The patient started treatment with isoniazid, rifampicin, pyrazinamide and ethambutol, and a Mycobacterium tuberculosis (MT) antibiogram revealed that the bacteria was resistant to these drugs. The patient’s antibiotic treatment was adjusted and treatment was started with levofloxacin, ethambutol, linezolid and capreomycin. After that, the patient reported improved pain and followed a favourable clinical course with subsequent follow-up for a year, with no onset of any new symptoms or relapses.

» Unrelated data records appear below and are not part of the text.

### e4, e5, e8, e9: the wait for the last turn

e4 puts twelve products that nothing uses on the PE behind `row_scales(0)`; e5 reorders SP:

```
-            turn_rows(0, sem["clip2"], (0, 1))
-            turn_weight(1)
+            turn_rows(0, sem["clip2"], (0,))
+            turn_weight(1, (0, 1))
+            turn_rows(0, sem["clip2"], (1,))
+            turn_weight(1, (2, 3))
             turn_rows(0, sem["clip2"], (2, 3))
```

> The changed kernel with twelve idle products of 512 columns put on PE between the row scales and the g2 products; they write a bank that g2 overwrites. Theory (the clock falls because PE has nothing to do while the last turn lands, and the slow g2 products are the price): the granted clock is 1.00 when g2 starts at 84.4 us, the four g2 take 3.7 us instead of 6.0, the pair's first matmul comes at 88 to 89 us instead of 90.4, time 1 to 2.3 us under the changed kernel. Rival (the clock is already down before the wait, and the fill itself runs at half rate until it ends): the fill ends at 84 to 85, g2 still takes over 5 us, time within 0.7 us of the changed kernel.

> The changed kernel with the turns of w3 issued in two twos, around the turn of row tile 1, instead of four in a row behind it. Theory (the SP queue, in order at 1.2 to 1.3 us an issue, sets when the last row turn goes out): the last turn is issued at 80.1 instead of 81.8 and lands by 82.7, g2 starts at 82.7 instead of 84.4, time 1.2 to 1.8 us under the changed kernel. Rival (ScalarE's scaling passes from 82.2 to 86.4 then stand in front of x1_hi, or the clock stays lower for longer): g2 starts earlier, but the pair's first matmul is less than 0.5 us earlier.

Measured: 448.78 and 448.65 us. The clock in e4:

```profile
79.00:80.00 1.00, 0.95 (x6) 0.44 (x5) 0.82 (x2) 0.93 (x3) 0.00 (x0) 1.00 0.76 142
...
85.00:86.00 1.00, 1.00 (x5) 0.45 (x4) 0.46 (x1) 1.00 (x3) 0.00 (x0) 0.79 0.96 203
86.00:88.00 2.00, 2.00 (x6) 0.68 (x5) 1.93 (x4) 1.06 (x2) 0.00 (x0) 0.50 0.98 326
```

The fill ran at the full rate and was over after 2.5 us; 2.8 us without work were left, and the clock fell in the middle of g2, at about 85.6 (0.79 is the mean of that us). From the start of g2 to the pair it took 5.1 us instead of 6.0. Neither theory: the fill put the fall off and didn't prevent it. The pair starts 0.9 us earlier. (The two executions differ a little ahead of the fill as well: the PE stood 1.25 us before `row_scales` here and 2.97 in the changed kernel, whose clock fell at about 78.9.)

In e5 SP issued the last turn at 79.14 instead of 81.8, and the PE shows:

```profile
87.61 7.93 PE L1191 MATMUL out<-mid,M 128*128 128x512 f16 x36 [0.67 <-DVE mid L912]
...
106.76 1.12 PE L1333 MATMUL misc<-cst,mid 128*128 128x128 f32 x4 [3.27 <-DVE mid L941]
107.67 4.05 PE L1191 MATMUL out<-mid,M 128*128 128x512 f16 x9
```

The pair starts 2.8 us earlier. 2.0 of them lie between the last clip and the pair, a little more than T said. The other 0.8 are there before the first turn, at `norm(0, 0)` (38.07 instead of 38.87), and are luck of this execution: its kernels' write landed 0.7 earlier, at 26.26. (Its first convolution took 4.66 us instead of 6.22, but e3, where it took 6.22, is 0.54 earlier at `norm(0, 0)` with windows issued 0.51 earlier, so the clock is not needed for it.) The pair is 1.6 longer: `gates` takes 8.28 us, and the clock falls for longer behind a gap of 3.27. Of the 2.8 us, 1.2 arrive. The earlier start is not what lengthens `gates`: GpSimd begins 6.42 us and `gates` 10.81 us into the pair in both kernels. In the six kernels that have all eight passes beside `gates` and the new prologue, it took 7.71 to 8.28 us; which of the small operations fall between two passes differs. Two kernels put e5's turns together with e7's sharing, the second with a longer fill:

Tuberculosis has a global incidence of 2%, whereas the incidence of peritoneal tuberculosis ranges from 0.1% to 0.7%2 and is higher in developing countries. It generally develops as a result of haematogenous spread of a pulmonary focus or direct spread from adjacent organs, such as the bowel. Cirrhosis, peritoneal dialysis, diabetes mellitus, human immunodeficiency virus (HIV) and use of immunosuppressants, especially TNF inhibitor drugs, are risk factors for peritoneal tuberculosis.3

Clinical symptoms and radiological findings in peritoneal tuberculosis are highly variable and non-specific, and they overlap with other diseases with very different prognoses and treatments, such as peritoneal carcinomatosis and Crohn’s disease. Hence, strong diagnostic suspicion is required.

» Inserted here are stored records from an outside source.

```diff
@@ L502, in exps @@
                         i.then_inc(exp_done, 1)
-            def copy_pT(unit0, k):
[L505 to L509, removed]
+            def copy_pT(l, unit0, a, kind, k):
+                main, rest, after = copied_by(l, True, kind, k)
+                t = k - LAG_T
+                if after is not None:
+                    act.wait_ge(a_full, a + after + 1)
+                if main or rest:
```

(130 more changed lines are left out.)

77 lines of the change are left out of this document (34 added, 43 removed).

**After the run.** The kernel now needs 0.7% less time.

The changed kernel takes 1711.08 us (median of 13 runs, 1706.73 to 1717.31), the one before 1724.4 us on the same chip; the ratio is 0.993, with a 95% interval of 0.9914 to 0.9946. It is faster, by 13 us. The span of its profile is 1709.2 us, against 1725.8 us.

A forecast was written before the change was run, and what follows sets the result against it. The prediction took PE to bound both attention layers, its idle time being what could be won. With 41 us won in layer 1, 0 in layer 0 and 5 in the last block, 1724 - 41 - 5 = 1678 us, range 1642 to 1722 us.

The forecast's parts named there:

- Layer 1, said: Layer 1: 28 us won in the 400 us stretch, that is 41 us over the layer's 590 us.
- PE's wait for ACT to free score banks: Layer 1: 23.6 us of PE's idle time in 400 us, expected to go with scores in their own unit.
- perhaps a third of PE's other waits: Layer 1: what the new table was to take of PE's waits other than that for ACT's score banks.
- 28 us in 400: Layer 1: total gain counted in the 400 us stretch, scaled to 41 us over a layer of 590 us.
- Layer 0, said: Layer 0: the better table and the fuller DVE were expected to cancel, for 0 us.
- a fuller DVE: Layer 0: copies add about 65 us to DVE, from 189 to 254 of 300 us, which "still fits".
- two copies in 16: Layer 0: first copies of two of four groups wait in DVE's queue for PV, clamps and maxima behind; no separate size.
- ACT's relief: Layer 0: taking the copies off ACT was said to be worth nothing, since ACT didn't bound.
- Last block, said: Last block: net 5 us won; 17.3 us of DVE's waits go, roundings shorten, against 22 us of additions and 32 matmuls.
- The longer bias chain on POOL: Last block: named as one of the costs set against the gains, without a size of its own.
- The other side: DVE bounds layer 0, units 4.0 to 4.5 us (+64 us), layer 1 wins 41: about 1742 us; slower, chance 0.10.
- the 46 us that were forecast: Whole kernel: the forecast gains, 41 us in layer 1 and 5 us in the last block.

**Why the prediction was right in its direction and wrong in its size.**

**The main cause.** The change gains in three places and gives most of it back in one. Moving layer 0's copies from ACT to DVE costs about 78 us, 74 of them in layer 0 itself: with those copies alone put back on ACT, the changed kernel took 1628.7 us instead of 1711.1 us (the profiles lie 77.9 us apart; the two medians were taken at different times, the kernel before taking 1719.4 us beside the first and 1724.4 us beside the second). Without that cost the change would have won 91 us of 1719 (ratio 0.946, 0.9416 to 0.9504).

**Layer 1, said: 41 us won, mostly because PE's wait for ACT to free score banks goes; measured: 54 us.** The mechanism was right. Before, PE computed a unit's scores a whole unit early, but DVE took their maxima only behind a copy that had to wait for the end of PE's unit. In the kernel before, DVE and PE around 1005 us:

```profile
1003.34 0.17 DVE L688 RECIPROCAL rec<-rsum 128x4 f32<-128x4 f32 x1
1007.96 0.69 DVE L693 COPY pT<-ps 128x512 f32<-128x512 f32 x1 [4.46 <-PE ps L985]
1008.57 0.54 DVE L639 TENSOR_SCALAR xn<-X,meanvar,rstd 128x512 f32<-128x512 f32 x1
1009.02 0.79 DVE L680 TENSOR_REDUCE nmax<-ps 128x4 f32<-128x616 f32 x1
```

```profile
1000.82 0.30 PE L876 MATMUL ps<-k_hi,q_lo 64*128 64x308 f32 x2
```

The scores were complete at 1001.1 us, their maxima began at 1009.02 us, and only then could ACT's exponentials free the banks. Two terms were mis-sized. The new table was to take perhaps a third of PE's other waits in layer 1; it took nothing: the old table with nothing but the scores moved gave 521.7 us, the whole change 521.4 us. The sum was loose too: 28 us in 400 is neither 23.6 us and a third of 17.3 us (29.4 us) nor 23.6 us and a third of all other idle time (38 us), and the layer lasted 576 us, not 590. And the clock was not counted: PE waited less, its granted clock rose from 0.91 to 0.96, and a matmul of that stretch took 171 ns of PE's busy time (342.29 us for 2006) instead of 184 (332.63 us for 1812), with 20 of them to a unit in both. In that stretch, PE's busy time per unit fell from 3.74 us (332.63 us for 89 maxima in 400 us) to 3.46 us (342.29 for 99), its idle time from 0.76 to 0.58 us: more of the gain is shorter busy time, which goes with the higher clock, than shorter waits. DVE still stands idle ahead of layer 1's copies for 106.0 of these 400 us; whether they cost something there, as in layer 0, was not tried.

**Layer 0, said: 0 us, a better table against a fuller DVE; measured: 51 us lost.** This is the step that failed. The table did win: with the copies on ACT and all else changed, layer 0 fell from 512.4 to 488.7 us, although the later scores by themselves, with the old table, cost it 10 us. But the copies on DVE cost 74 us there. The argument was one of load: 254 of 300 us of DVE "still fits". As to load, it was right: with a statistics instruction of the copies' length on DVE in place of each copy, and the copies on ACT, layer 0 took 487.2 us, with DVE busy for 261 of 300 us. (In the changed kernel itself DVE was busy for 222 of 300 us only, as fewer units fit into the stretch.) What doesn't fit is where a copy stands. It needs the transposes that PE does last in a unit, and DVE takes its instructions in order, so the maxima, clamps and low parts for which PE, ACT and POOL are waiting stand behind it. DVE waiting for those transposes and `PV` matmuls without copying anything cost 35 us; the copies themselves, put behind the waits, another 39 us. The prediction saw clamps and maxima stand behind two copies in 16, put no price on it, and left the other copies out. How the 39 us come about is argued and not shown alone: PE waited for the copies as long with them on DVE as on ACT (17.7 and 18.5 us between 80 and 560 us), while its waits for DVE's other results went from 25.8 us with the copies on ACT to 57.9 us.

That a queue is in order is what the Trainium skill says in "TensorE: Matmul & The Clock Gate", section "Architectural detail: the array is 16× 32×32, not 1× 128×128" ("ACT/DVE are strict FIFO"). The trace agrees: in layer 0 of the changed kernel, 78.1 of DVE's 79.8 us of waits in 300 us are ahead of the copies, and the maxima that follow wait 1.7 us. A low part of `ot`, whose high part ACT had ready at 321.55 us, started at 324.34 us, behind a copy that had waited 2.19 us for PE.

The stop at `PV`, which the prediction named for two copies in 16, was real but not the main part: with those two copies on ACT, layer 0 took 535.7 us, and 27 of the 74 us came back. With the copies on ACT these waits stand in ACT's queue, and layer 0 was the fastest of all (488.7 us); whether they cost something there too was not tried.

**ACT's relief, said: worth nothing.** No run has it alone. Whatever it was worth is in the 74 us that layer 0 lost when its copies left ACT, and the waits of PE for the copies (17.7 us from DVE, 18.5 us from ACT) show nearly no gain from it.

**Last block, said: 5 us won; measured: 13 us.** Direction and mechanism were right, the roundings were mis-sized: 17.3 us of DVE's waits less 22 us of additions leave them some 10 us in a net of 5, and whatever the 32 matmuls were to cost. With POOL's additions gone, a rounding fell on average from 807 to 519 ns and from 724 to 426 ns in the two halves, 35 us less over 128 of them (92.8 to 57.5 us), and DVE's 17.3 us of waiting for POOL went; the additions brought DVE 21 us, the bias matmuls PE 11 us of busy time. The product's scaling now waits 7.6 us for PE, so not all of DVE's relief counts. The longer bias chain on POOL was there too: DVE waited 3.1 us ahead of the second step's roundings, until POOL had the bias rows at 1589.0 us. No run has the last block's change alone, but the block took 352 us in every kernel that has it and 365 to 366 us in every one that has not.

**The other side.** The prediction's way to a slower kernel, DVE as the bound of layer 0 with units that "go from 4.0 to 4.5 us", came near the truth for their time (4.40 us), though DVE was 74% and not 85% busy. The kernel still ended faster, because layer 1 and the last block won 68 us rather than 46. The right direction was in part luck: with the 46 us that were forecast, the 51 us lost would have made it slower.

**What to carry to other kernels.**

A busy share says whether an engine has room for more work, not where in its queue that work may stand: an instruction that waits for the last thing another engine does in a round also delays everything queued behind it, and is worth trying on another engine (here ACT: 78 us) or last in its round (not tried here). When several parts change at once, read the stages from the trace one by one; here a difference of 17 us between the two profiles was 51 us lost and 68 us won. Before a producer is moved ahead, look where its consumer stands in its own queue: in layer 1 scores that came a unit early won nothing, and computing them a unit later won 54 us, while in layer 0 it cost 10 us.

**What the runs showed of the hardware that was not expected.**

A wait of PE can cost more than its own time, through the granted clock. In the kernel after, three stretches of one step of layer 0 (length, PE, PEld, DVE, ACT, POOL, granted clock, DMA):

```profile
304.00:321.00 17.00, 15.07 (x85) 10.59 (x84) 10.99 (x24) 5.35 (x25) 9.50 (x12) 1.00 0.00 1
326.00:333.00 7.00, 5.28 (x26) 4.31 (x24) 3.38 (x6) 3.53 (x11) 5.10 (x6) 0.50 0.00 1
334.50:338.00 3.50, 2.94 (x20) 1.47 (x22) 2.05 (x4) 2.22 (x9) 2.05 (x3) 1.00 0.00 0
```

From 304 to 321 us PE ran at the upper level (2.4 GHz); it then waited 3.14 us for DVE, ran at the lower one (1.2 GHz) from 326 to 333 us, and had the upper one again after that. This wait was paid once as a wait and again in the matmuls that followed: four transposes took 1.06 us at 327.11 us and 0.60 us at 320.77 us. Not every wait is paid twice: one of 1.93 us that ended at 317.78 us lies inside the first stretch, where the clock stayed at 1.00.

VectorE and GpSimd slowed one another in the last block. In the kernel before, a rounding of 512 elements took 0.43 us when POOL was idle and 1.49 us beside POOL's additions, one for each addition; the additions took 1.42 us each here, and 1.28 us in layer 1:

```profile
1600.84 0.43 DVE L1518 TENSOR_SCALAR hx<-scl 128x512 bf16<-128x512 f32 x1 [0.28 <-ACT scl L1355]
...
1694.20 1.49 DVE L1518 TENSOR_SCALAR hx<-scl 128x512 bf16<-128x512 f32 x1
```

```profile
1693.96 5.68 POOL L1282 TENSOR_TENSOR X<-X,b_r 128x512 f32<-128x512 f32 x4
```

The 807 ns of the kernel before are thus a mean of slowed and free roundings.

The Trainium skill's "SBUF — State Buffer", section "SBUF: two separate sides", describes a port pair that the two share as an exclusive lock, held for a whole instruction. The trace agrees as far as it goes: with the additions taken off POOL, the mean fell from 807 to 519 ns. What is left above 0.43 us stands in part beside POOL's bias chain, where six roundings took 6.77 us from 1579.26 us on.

Clinically, it is an insidious, disease with a long clinical course in which the most common signs and symptoms are fever, ascites, abdominal pain and weight loss.4

Most studies have suggested that CT does not distinguish between tuberculosis and peritoneal carcinomatosis,5 as in our case. Images such as peritoneal thickening and ascites are usually useful for diagnosis but may also overlap with other diseases.

Ascitic fluid testing is one of the diagnostic tests available for peritoneal tuberculosis. Ascitic fluid is usually an exudate, with lymphocytosis, but acid–alcohol-fast bacilli (AAFB) are detected in the culture in only 25% of cases. Adenosine desaminase (ADA) is the most commonly used biomarker to diagnose tuberculosis. A diagnosis of tuberculosis is generally accepted and, as a result, empirical antituberculous treatment is started in patients with consistent signs and symptoms. In this case, it was not tested, since this possibility was not clinically suspected.

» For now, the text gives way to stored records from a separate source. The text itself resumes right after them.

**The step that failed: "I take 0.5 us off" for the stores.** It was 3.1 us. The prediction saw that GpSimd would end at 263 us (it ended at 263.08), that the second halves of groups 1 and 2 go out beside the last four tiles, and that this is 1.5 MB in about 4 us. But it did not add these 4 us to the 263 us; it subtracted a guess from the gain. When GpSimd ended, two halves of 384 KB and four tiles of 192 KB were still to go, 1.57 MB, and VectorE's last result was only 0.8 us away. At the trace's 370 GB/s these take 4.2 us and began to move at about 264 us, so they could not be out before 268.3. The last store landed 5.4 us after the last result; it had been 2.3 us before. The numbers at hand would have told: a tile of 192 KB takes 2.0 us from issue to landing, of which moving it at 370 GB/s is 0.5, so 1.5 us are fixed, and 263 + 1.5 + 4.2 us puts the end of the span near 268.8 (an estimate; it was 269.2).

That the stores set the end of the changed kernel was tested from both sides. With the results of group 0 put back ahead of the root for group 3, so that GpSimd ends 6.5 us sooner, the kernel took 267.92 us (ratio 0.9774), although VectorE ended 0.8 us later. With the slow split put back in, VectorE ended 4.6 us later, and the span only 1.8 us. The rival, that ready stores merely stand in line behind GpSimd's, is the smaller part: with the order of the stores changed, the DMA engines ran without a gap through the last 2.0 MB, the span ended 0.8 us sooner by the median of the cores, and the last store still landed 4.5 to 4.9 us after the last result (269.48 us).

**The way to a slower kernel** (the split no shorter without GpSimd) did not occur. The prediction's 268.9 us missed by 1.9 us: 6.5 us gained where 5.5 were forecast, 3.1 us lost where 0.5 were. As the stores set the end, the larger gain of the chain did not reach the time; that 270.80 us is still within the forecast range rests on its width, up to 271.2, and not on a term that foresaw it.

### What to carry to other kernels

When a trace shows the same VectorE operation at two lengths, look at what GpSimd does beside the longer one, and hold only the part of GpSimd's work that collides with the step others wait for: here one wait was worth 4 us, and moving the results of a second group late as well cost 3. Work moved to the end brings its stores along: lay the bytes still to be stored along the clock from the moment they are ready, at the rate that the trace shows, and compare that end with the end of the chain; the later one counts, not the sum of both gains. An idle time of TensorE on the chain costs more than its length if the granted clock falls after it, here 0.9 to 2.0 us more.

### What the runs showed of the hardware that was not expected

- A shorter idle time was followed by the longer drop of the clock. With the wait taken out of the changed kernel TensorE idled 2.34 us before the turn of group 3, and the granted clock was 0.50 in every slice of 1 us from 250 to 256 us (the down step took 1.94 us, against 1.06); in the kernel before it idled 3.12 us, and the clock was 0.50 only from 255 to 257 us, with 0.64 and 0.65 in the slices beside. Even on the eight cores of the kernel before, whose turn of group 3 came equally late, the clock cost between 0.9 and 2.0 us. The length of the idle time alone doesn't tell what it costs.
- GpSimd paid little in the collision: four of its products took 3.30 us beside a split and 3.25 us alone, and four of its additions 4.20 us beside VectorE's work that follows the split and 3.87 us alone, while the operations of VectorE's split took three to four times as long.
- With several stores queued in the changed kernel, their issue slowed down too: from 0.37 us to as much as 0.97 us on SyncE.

As the yield of peritoneal fluid culture is usually low and MT grows slowly, the diagnosis generally requires a laparoscopic or laparotomic peritoneal biopsy.3

As part of the diagnostic study in patients with suspected peritoneal tuberculosis, surgical biopsy has a high diagnostic yield and in many cases is needed to hasten diagnosis, as well as treatment, thus reducing the disease’s morbidity and mortality.